(Data excerpts)
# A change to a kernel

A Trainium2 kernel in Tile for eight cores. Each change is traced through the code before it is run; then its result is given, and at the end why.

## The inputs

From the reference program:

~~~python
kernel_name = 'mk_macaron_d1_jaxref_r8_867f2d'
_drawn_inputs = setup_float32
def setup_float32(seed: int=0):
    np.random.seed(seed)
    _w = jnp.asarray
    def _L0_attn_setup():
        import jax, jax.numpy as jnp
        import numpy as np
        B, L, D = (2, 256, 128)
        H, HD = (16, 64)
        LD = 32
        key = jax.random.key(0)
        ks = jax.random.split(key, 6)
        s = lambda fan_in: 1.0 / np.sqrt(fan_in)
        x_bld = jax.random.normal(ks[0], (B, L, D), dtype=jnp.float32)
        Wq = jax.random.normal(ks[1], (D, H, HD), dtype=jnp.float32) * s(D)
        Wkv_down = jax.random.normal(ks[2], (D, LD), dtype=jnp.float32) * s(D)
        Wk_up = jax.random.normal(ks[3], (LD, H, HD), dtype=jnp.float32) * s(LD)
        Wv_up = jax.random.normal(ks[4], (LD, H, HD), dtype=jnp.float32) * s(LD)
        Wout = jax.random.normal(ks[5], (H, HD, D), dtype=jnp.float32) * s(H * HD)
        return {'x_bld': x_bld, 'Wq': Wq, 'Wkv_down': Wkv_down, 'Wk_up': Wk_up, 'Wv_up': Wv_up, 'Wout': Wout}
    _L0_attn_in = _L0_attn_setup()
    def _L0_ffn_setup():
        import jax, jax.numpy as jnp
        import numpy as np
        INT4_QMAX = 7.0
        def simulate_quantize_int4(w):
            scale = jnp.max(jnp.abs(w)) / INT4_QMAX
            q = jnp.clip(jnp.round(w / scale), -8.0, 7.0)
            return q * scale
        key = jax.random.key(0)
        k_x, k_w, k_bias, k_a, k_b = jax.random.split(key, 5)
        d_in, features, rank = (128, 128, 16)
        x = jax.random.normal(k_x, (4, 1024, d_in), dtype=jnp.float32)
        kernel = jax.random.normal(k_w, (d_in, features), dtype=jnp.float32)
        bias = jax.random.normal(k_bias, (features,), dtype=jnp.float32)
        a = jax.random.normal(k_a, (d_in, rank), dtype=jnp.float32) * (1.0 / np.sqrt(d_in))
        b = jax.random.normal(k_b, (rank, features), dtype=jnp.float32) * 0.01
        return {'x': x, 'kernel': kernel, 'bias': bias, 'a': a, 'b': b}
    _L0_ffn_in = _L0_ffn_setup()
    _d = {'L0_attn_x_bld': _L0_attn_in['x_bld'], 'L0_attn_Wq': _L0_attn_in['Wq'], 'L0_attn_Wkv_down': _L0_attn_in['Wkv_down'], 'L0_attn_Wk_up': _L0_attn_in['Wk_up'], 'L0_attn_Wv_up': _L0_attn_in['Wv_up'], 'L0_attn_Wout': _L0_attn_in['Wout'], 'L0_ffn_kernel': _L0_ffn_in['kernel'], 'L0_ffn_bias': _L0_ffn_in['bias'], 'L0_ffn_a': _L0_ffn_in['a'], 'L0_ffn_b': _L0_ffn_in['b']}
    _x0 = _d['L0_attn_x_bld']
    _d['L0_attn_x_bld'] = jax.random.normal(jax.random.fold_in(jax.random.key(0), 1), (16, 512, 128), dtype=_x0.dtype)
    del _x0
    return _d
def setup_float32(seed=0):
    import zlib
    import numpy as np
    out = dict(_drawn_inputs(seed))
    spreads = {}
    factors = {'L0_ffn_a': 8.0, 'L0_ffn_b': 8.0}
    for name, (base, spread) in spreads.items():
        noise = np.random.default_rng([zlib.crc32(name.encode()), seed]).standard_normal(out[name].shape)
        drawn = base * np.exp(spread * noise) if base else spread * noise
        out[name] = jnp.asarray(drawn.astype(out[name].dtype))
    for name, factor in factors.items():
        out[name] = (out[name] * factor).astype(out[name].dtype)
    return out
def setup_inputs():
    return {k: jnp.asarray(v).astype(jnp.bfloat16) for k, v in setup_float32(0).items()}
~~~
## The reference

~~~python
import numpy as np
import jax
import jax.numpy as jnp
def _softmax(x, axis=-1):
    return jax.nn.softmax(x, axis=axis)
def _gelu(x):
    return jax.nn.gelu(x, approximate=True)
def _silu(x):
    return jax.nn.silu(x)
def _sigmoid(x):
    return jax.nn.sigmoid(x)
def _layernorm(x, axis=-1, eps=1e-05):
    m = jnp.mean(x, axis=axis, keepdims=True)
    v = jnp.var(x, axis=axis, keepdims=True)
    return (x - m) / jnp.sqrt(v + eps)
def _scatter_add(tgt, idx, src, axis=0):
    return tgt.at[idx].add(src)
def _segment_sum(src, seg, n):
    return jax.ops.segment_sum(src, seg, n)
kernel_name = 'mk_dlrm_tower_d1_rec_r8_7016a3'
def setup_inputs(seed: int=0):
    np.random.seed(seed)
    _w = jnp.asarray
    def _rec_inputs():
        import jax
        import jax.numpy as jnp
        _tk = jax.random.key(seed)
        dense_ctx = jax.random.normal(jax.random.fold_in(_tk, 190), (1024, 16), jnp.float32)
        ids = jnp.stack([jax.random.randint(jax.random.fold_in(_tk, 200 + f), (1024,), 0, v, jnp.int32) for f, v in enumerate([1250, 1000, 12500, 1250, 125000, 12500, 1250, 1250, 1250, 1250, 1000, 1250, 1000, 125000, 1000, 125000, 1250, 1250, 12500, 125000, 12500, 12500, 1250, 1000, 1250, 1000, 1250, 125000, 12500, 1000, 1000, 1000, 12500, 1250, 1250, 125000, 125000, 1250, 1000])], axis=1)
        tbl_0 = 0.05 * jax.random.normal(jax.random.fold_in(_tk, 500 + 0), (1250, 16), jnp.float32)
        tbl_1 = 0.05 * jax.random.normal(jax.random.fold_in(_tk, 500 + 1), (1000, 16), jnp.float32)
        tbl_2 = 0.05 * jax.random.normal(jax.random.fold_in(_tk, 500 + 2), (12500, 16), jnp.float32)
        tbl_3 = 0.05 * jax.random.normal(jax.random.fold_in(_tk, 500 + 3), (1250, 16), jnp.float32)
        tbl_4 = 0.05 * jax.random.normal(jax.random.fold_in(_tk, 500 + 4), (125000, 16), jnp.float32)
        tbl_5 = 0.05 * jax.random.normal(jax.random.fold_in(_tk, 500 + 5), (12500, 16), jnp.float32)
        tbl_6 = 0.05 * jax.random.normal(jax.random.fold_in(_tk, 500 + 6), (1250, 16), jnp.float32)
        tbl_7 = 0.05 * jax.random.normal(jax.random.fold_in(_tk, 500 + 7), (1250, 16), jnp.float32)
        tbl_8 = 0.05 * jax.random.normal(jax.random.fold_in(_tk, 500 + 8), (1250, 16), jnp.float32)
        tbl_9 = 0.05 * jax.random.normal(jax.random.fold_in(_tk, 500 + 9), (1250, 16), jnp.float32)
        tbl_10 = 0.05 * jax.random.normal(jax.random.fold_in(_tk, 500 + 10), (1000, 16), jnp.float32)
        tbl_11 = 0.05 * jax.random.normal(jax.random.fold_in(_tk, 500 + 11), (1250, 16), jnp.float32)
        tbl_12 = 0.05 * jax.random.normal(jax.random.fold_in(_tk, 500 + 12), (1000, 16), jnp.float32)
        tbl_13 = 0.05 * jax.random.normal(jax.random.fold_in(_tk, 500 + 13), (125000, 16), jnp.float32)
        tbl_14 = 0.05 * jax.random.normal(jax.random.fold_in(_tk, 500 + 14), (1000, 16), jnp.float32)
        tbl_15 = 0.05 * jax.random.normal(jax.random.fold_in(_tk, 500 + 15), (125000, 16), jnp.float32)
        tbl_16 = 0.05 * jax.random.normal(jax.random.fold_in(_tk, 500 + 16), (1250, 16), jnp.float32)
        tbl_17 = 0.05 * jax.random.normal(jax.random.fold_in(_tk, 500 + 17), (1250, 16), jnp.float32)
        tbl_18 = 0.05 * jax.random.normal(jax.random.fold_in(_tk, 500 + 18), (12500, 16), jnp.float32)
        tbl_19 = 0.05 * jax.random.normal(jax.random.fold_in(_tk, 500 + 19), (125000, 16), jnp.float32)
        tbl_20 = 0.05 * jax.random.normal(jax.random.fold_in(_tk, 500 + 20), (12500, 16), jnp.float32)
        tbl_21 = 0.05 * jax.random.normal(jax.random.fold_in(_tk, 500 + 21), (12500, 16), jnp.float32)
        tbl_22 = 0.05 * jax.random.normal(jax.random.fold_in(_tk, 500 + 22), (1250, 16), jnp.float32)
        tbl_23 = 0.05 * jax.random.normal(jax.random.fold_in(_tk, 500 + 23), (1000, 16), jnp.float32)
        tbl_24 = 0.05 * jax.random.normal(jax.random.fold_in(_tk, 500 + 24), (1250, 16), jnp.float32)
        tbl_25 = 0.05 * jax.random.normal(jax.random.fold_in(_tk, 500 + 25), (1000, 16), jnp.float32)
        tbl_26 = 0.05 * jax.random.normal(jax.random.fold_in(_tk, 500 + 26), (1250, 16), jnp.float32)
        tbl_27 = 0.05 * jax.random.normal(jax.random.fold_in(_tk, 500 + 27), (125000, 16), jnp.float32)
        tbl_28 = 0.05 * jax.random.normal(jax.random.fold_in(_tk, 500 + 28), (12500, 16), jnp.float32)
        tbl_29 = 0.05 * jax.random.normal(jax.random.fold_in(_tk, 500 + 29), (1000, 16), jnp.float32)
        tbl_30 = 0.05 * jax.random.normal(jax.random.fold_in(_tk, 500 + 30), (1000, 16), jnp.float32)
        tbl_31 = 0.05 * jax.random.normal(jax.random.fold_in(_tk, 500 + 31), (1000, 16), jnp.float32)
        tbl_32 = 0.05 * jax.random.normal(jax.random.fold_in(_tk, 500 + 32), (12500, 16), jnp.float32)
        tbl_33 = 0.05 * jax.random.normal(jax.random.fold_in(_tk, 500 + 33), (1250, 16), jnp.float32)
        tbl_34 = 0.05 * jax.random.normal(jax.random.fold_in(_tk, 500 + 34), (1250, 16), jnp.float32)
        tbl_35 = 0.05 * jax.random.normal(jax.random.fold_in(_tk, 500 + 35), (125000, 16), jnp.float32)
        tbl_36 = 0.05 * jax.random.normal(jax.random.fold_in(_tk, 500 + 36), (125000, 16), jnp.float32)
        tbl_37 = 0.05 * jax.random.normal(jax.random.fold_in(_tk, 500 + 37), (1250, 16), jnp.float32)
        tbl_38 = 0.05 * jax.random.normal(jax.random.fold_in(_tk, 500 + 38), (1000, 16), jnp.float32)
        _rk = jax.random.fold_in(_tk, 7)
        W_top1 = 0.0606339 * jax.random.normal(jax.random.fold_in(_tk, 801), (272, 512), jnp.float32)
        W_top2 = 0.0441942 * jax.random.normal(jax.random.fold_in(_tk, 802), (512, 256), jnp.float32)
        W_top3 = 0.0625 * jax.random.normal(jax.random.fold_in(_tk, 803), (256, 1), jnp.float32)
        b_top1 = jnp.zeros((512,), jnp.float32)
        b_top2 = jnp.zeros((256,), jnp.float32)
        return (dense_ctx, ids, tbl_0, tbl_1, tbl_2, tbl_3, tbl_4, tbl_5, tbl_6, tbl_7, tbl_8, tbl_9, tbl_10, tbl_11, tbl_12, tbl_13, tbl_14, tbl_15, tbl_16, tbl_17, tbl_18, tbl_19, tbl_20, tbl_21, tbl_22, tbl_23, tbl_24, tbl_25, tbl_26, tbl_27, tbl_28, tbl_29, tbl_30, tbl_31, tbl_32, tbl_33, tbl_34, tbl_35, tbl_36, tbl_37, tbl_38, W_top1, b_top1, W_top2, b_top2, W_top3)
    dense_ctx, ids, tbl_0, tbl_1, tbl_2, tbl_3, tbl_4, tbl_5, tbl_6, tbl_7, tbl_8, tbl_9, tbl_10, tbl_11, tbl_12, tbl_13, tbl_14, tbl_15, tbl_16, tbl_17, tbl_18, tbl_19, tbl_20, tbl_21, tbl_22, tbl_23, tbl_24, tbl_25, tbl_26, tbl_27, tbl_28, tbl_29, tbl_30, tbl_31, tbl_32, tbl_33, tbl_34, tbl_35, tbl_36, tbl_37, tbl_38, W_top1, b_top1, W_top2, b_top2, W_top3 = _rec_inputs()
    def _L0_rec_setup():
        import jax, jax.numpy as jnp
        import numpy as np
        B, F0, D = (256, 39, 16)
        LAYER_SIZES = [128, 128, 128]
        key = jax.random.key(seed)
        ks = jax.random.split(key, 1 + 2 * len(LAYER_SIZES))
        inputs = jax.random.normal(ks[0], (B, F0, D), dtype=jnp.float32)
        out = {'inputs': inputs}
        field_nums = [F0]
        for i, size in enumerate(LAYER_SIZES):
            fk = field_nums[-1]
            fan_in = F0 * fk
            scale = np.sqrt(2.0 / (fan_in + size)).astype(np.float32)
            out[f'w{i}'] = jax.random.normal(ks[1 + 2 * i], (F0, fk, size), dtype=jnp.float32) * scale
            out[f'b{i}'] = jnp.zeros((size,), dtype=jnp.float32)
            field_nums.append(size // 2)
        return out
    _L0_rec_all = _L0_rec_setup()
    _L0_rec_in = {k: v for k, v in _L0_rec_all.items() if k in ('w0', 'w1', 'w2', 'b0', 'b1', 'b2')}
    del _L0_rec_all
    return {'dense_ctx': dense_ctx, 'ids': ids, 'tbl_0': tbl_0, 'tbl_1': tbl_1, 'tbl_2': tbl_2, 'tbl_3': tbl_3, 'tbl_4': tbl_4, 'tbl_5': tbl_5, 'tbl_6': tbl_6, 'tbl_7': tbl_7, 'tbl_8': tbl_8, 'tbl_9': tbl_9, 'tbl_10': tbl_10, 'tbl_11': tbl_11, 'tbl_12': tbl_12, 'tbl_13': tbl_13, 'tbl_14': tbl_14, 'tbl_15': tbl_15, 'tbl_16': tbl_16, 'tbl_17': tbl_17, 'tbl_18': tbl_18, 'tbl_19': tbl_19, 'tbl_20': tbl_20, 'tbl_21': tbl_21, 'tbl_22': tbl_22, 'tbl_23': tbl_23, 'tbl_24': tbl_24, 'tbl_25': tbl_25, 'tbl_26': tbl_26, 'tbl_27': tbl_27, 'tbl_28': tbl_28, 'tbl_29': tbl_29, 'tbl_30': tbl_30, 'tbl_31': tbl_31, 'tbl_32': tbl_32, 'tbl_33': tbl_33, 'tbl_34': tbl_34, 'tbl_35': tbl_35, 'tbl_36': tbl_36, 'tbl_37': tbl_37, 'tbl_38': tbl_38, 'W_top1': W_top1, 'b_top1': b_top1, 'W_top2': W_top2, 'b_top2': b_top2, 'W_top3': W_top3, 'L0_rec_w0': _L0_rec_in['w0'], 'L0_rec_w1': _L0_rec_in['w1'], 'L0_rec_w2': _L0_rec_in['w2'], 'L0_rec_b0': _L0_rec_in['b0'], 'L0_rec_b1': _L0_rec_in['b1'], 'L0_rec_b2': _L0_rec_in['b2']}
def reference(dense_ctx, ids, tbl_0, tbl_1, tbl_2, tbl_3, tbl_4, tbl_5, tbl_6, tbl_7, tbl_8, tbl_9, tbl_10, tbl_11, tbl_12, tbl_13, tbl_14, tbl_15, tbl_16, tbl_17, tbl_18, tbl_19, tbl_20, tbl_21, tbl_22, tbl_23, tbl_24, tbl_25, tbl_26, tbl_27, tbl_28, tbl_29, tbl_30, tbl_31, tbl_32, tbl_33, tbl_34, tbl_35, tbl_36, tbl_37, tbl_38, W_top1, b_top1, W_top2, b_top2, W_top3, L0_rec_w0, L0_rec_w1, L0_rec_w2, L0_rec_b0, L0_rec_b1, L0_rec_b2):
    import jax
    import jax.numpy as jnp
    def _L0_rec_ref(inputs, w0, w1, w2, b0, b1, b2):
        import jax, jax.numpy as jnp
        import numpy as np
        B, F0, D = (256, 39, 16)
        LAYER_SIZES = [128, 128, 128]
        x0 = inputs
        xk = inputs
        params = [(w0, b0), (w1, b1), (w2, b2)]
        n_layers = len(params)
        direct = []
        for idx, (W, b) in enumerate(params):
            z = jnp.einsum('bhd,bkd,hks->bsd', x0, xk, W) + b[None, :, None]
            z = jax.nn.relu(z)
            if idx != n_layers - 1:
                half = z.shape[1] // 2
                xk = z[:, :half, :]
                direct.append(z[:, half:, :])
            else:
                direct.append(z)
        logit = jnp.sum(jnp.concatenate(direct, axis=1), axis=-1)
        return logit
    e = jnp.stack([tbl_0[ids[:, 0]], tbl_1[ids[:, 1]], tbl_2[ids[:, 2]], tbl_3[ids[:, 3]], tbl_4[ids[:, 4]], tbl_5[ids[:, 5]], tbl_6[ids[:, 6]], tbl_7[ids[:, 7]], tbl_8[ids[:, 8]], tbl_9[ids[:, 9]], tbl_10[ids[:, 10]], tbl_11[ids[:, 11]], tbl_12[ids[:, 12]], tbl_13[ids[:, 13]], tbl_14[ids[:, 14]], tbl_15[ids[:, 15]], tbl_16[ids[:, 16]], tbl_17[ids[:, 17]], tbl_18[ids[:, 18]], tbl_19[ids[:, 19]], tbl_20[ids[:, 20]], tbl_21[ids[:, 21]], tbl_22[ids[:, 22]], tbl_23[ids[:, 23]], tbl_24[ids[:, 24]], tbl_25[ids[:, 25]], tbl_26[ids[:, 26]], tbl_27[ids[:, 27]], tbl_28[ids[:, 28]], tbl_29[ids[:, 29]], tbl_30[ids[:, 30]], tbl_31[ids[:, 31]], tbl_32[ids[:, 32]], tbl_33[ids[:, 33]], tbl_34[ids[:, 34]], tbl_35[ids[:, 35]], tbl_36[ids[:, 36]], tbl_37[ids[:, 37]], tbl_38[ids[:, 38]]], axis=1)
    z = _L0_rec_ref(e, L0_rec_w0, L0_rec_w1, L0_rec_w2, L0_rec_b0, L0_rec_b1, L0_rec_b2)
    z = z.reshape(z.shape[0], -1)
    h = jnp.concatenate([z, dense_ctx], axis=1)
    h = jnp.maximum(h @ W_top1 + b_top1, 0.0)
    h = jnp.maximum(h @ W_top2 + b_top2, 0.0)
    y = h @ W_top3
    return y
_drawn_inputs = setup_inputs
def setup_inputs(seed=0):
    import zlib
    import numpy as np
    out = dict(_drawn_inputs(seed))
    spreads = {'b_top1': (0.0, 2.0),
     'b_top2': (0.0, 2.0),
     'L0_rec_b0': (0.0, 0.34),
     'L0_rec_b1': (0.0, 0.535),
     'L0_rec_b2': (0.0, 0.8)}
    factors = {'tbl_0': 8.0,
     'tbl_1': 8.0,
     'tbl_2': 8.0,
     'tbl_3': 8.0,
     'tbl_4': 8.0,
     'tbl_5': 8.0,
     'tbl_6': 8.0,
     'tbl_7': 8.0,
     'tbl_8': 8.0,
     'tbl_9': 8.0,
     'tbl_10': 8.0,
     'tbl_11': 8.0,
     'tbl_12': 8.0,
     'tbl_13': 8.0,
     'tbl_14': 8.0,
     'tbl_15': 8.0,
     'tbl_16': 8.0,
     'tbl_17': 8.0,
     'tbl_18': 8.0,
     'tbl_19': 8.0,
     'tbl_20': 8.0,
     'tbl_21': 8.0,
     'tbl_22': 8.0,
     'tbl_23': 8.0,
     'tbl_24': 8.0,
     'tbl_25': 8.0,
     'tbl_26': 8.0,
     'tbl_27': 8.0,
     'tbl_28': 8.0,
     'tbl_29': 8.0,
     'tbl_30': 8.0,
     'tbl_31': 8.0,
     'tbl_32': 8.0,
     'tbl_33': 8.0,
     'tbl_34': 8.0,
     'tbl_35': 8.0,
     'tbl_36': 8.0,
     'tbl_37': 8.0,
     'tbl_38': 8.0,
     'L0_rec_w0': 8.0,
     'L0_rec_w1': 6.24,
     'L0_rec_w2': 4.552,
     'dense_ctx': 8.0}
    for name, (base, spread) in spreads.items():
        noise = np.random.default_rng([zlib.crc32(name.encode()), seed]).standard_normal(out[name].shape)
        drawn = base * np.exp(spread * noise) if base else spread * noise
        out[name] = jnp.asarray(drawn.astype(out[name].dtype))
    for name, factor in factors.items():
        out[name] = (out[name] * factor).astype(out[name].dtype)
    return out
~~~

### What is needed
Given the records above, restate word for word only the lines starting at the one with "z = jax.nn.relu(z)" and ending at the one with "h = jnp.concatenate([z, dense_ctx], axis=1)".

### Task solution
            z = jax.nn.relu(z)
            if idx != n_layers - 1:
                half = z.shape[1] // 2
                xk = z[:, :half, :]
                direct.append(z[:, half:, :])
            else:
                direct.append(z)
        logit = jnp.sum(jnp.concatenate(direct, axis=1), axis=-1)
        return logit
    e = jnp.stack([tbl_0[ids[:, 0]], tbl_1[ids[:, 1]], tbl_2[ids[:, 2]], tbl_3[ids[:, 3]], tbl_4[ids[:, 4]], tbl_5[ids[:, 5]], tbl_6[ids[:, 6]], tbl_7[ids[:, 7]], tbl_8[ids[:, 8]], tbl_9[ids[:, 9]], tbl_10[ids[:, 10]], tbl_11[ids[:, 11]], tbl_12[ids[:, 12]], tbl_13[ids[:, 13]], tbl_14[ids[:, 14]], tbl_15[ids[:, 15]], tbl_16[ids[:, 16]], tbl_17[ids[:, 17]], tbl_18[ids[:, 18]], tbl_19[ids[:, 19]], tbl_20[ids[:, 20]], tbl_21[ids[:, 21]], tbl_22[ids[:, 22]], tbl_23[ids[:, 23]], tbl_24[ids[:, 24]], tbl_25[ids[:, 25]], tbl_26[ids[:, 26]], tbl_27[ids[:, 27]], tbl_28[ids[:, 28]], tbl_29[ids[:, 29]], tbl_30[ids[:, 30]], tbl_31[ids[:, 31]], tbl_32[ids[:, 32]], tbl_33[ids[:, 33]], tbl_34[ids[:, 34]], tbl_35[ids[:, 35]], tbl_36[ids[:, 36]], tbl_37[ids[:, 37]], tbl_38[ids[:, 38]]], axis=1)
    z = _L0_rec_ref(e, L0_rec_w0, L0_rec_w1, L0_rec_w2, L0_rec_b0, L0_rec_b1, L0_rec_b2)
    z = z.reshape(z.shape[0], -1)
    h = jnp.concatenate([z, dense_ctx], axis=1)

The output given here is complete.